Figure 1.
Nematode species contributing to NemPep3.
EST cluster consensuses (putative genes) from 37 nematode species were obtained from NEMBASE3. This set of species includes seven not previously analyzed [11]. The species are organized by their systematic grouping based on the SSU rRNA phylogeny [14]. Feeding strategy is indicated by the small icons. We use contig to describe the consensus sequence produced for each set of clustered ESTs. For each species, the numbers of peptides derived from the BLAST-similarity and ESTScan methods of prot4EST [39] are given: only polypeptides generated by these two high-quality components contributed to NemPep3. The complete proteomes of C. elegans and C. briggsae were obtained from WormBase.
Figure 2.
Protein family discovery in the phylum Nematoda.
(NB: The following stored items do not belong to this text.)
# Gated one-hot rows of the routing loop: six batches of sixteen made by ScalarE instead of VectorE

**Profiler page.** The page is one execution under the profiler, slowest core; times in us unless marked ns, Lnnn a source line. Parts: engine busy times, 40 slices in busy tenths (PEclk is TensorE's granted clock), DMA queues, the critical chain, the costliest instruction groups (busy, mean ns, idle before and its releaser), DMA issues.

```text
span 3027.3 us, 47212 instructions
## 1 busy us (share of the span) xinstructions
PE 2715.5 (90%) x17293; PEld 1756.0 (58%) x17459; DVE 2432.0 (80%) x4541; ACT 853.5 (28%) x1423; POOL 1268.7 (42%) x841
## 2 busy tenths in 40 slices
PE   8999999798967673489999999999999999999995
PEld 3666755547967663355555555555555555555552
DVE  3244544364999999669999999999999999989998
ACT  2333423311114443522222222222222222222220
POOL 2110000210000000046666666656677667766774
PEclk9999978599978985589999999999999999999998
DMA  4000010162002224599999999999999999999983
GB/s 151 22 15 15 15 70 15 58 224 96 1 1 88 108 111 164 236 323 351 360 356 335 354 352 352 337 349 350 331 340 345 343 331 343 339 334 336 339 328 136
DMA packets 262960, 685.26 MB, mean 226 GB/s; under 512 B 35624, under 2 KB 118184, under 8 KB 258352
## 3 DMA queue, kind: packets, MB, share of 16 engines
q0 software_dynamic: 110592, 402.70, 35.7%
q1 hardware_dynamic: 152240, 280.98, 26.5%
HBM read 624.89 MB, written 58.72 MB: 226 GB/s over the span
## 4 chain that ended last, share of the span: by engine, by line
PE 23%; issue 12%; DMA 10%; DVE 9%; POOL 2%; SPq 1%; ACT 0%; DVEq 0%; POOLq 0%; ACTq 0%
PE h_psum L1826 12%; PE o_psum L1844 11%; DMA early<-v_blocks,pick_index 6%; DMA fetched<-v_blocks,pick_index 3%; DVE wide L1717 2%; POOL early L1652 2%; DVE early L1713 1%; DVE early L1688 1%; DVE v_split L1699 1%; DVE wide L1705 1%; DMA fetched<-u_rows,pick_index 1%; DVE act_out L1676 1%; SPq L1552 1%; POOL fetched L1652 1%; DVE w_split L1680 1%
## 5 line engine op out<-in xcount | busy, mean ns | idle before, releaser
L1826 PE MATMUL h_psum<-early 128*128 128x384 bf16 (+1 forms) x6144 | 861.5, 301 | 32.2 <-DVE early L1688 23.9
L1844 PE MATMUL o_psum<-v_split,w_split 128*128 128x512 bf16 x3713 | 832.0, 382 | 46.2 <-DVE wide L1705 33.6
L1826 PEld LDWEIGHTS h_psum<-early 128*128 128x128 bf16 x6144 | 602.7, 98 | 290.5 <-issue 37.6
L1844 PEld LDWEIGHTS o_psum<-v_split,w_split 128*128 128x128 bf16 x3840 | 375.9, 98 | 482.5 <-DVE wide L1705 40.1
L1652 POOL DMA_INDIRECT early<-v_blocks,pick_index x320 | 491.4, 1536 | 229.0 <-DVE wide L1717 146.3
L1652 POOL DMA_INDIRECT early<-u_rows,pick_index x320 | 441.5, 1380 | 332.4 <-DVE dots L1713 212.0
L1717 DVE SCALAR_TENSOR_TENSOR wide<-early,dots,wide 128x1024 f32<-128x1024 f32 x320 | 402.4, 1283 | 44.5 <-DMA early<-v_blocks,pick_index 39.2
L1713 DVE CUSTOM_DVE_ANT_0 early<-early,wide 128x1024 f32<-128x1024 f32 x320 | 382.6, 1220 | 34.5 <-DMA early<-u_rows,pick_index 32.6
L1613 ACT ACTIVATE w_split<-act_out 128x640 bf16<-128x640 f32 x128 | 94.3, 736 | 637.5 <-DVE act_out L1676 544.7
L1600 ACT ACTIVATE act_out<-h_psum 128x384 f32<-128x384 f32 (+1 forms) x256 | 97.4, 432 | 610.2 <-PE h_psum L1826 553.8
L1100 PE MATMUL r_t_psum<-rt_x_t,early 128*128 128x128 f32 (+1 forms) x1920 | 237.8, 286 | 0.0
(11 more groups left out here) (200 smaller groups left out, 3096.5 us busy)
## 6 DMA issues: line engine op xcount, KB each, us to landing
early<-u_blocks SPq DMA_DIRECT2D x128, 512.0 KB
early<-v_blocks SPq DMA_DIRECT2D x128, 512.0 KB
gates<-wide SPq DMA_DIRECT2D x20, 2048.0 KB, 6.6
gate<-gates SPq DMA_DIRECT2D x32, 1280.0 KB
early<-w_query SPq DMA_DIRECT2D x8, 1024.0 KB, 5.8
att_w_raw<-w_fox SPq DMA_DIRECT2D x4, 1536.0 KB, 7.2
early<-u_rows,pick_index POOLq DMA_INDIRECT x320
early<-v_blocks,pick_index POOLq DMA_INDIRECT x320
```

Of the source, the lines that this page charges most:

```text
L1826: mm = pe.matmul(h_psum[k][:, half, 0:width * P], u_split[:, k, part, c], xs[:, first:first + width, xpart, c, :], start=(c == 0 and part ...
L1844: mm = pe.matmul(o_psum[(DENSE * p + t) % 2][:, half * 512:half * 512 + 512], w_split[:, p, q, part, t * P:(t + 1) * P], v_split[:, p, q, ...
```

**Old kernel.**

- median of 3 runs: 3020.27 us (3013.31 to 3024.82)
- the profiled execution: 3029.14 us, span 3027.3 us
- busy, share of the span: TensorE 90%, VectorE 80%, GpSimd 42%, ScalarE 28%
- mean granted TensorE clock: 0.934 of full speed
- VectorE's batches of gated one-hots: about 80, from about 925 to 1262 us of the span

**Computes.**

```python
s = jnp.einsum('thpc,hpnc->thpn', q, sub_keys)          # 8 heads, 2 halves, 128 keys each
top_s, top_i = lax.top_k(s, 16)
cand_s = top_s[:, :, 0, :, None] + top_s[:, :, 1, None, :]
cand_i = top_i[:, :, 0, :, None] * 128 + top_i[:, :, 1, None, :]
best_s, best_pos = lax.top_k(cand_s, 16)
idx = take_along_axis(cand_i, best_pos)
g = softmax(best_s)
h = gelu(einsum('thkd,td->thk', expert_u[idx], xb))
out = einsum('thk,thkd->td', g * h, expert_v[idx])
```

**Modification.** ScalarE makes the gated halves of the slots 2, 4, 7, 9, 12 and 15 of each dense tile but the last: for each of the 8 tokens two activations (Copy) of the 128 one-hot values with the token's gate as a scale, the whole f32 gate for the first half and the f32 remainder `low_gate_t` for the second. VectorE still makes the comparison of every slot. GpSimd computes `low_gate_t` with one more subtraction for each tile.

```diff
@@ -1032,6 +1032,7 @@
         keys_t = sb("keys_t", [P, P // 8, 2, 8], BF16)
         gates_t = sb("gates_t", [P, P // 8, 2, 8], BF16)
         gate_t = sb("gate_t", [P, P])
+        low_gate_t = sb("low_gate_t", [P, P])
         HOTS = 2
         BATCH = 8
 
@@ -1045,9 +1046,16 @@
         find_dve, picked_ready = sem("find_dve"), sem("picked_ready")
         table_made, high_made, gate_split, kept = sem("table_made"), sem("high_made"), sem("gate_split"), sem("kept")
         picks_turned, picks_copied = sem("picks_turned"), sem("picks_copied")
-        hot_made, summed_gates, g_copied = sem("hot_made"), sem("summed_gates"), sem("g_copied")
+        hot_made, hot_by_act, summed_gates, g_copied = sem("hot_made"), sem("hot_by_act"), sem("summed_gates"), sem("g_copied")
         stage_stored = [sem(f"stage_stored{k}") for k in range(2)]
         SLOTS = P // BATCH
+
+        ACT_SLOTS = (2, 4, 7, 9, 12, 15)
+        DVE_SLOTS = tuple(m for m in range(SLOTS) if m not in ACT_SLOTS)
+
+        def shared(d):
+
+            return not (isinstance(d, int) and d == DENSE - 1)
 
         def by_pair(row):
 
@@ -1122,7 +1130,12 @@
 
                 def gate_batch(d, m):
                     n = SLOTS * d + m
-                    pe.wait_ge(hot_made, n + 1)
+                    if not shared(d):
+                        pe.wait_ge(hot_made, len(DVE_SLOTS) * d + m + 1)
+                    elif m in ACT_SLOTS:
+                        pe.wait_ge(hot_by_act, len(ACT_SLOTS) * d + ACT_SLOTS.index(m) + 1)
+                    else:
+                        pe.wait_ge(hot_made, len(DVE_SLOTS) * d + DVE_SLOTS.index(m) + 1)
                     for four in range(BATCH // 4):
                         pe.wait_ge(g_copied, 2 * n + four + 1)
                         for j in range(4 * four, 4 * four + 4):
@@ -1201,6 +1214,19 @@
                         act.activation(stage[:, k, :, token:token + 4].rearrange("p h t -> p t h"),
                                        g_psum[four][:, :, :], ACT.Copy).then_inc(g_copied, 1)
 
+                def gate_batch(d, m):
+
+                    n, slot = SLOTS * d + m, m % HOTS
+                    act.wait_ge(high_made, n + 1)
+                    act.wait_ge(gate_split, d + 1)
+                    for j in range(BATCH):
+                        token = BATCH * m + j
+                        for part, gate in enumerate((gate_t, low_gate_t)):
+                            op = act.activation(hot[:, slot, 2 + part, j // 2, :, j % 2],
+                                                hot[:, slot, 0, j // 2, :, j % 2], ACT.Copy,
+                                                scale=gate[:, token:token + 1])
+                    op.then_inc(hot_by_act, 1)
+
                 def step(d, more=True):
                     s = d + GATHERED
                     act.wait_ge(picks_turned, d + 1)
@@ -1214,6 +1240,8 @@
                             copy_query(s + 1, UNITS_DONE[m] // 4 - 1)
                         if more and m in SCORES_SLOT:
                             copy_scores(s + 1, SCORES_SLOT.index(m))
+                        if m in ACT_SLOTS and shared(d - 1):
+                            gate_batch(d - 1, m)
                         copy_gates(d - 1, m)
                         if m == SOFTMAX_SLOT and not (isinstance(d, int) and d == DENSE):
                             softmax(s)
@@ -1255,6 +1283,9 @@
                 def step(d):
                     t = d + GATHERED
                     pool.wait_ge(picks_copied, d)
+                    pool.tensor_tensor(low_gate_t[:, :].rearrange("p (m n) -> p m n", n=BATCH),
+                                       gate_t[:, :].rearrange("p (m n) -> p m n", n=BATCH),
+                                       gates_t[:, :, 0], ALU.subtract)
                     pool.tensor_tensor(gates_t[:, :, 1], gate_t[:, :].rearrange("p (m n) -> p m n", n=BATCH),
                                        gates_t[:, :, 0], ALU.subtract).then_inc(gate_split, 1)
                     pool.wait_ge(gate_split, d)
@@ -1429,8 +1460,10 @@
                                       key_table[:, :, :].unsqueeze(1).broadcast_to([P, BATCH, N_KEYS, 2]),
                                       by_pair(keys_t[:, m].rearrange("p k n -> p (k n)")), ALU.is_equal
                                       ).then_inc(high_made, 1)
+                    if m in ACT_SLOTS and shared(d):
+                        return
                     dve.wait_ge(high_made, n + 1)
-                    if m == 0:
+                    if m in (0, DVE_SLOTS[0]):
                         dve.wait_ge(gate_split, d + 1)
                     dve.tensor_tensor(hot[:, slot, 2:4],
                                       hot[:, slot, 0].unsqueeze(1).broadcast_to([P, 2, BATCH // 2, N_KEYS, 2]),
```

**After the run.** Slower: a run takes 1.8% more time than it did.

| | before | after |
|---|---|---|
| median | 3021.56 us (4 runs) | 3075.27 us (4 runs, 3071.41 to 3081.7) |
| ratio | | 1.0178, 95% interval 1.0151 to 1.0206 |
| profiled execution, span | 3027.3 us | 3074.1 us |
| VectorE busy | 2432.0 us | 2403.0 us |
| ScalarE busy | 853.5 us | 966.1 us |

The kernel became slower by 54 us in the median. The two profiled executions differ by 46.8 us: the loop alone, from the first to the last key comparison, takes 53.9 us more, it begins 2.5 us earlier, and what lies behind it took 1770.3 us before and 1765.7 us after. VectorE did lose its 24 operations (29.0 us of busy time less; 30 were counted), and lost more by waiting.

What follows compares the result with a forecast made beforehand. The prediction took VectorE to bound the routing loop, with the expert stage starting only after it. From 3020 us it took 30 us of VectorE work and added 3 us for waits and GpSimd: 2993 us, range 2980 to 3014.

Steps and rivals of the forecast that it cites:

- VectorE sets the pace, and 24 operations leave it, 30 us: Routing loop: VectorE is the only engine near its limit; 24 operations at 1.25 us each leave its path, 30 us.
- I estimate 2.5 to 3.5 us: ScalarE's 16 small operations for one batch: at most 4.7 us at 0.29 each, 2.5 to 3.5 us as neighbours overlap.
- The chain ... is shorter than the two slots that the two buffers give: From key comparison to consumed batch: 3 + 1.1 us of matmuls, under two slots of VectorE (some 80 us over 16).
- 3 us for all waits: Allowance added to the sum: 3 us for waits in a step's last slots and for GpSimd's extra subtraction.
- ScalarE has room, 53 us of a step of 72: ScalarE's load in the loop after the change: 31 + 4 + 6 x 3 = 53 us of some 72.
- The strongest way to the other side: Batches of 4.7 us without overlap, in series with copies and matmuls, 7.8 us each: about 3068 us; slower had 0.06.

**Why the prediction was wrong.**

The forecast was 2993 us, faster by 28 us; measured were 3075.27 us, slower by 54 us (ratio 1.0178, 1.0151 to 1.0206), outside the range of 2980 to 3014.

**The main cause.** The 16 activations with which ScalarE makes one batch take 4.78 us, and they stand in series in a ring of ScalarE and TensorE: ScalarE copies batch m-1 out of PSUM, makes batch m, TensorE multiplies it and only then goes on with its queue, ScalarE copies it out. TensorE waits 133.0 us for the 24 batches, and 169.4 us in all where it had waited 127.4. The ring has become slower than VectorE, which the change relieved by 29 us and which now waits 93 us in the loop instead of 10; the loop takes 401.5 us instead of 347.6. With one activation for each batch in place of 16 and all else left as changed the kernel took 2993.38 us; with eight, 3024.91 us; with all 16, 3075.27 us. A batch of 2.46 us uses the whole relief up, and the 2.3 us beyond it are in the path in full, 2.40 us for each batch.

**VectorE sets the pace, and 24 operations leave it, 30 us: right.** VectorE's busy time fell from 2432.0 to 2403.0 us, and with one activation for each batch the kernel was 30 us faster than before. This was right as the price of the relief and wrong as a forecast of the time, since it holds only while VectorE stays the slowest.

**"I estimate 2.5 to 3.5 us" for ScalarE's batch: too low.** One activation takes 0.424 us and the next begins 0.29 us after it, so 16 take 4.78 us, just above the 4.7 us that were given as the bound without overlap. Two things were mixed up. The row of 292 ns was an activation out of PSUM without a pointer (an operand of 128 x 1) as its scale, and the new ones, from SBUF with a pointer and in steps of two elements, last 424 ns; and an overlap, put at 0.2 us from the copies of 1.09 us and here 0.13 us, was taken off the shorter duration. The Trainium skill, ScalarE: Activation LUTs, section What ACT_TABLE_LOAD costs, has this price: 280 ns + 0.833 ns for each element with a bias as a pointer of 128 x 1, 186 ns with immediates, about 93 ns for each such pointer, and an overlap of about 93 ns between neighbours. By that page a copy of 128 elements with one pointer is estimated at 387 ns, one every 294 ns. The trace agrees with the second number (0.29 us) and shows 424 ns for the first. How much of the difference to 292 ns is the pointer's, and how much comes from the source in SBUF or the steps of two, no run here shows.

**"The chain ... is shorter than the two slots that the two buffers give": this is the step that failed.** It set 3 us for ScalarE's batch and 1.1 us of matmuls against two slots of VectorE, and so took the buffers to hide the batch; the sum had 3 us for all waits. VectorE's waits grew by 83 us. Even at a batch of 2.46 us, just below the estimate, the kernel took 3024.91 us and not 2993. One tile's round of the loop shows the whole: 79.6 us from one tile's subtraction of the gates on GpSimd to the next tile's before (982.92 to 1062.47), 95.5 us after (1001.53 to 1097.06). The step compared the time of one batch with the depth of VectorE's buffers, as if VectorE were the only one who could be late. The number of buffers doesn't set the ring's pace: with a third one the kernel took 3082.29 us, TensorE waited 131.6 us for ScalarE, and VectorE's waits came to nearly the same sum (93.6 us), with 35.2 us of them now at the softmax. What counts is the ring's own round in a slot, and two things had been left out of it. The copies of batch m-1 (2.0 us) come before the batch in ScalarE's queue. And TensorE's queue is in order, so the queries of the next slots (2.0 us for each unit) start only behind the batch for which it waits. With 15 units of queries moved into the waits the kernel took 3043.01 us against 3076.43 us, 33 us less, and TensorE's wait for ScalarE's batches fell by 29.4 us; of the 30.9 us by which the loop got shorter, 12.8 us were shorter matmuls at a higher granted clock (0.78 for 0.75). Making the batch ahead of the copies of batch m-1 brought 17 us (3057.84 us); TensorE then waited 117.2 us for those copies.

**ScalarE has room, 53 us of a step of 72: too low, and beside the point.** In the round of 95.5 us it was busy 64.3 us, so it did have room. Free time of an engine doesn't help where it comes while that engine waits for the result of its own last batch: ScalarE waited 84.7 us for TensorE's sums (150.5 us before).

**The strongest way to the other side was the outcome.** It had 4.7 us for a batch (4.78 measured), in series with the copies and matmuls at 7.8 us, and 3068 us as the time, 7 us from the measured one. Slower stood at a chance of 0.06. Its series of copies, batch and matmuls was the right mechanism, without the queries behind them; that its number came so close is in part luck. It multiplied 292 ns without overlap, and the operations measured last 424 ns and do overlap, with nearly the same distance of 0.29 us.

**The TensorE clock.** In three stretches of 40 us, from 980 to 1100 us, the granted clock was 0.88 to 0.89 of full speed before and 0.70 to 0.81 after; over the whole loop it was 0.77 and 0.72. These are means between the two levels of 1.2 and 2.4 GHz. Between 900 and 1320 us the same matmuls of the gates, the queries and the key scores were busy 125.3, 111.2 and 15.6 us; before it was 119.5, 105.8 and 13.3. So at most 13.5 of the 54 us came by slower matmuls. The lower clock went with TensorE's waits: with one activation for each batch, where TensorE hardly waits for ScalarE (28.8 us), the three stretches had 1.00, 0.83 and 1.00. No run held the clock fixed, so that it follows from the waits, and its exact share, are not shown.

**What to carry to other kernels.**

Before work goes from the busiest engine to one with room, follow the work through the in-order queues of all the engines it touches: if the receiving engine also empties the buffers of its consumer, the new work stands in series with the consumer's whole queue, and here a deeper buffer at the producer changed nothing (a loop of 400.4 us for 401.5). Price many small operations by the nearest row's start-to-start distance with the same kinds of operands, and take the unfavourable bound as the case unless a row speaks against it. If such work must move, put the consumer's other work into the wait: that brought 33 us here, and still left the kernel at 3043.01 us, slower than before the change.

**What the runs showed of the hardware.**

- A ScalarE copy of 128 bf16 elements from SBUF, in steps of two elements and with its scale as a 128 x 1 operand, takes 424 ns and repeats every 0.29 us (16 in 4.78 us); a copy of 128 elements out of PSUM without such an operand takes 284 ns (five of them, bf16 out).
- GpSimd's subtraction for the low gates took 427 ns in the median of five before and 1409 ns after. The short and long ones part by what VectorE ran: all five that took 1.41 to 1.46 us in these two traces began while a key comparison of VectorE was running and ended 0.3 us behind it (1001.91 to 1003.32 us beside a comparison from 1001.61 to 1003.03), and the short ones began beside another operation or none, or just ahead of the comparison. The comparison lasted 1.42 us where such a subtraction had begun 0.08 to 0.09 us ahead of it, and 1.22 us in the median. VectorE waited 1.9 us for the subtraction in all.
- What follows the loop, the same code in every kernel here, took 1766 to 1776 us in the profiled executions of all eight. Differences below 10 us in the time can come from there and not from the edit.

Nematode protein families (NemFam3) were generated using Markov flow clustering [50] with a range of Inflation parameters. The bars show the extreme number of protein families considering different Inflation parameters. Here we analyse families defined with an Inflation parameter of 3.0. A collector's curve was derived as described in Materials and Methods. Yellow circles indicate the cumulative counts of proteins (x-axis) and unique families (y-axis) as each species was added. The upper black line follows the cumulative number of protein families identified as each new species was included. For example, the 4,368 protein sequences from A. caninum included 1,200 NemFam3 families not present in the Caenorhabditis proteomes. The middle black line tracks the cumulative number of NemFam3 protein family models that identify representatives in non-nematodes, and the bottom line shows the number of NemFam3 protein family models that were present in C. elegans and in species from other (non-nematode) phyla. Region A protein families were restricted to nematodes (given current databases), while region B families have been lost in C. elegans or gained in specific nematode lineages (loss/gain candidates) and are shared with non-nematode taxa. Region C protein families are shared between C. elegans, other nematodes and non-nematode species.
Figure 3.
Nematode-restricted protein families.
(A) Distribution of protein family size can be described by a power law, with a large number of small families and the number of families decreasing as their size increases. Removing C. elegans-containing families reduced the total number of families, but the power law distribution persisted. (B) Many protein families had restricted taxonomic distribution within Nematoda. For all protein families with at least five non-C. elegans members, the systematic affinities of the contributing species were compared. Proteins families were identified that were restricted to each of the taxonomic families represented in the analysis, and to higher-level taxonomic groups (e.g. the Spirurina which includes Ascaridomorpha and Spiruromorpha). For example, 243 protein families were restricted to the Tylenchomorpha One species from a taxonomic family needed to be represented in the protein family for inclusion in the figure.
Figure 4.
Methionine metabolism in nematodes.
Cytosine-5′-methyltransferase (EC 2.1.1.37) is not present in C. elegans but has been detected in four phylogenetically divergent nematode species, suggesting that it may be widespread throughout the phylum and lost in the Caenorhabditis lineage. Enzymes found in C. elegans are green, those present in other nematodes but absent in C. elegans are red. Three further enzymes were identified as possible candidates for gene loss in C. elegans. Betaine-homocysteine S-methyltransferase (EC 2.1.1.5), homocysteine S-methyltransferase (EC 2.1.1.10) and 5-methyltetrahydropteroyltriglutamate–homocysteine methyltransferase (EC2.1.1.14) were found in one, seven and four nematode species, respectively, but not in C. elegans. The latter two enzymes have not previously been reported in metazoans and their identification in plant-parasitic nematodes may be a result of horizontal gene transfer.
Table 1.
Plant-like enzymes identified in nematode proteomes.
Figure 5.
Signal peptides in nematode proteomes in NemPep3.
Signal peptides were predicted in NemPep3 using SignalP [53]. For each species the proportion of signal peptide-containing proteins is given. There is a significant increase in the proportion of novel nematode proteins containing signal peptides relative to proteins with homologues in other phylum (p<0.0001; t = 10.53230; df = 38; paired t-test with data arcsin transformed).
Table 2.
The domain content of nematode proteomes.
Table 3.
Novel NemDom3 domains also identified in plants (Viridiplantae).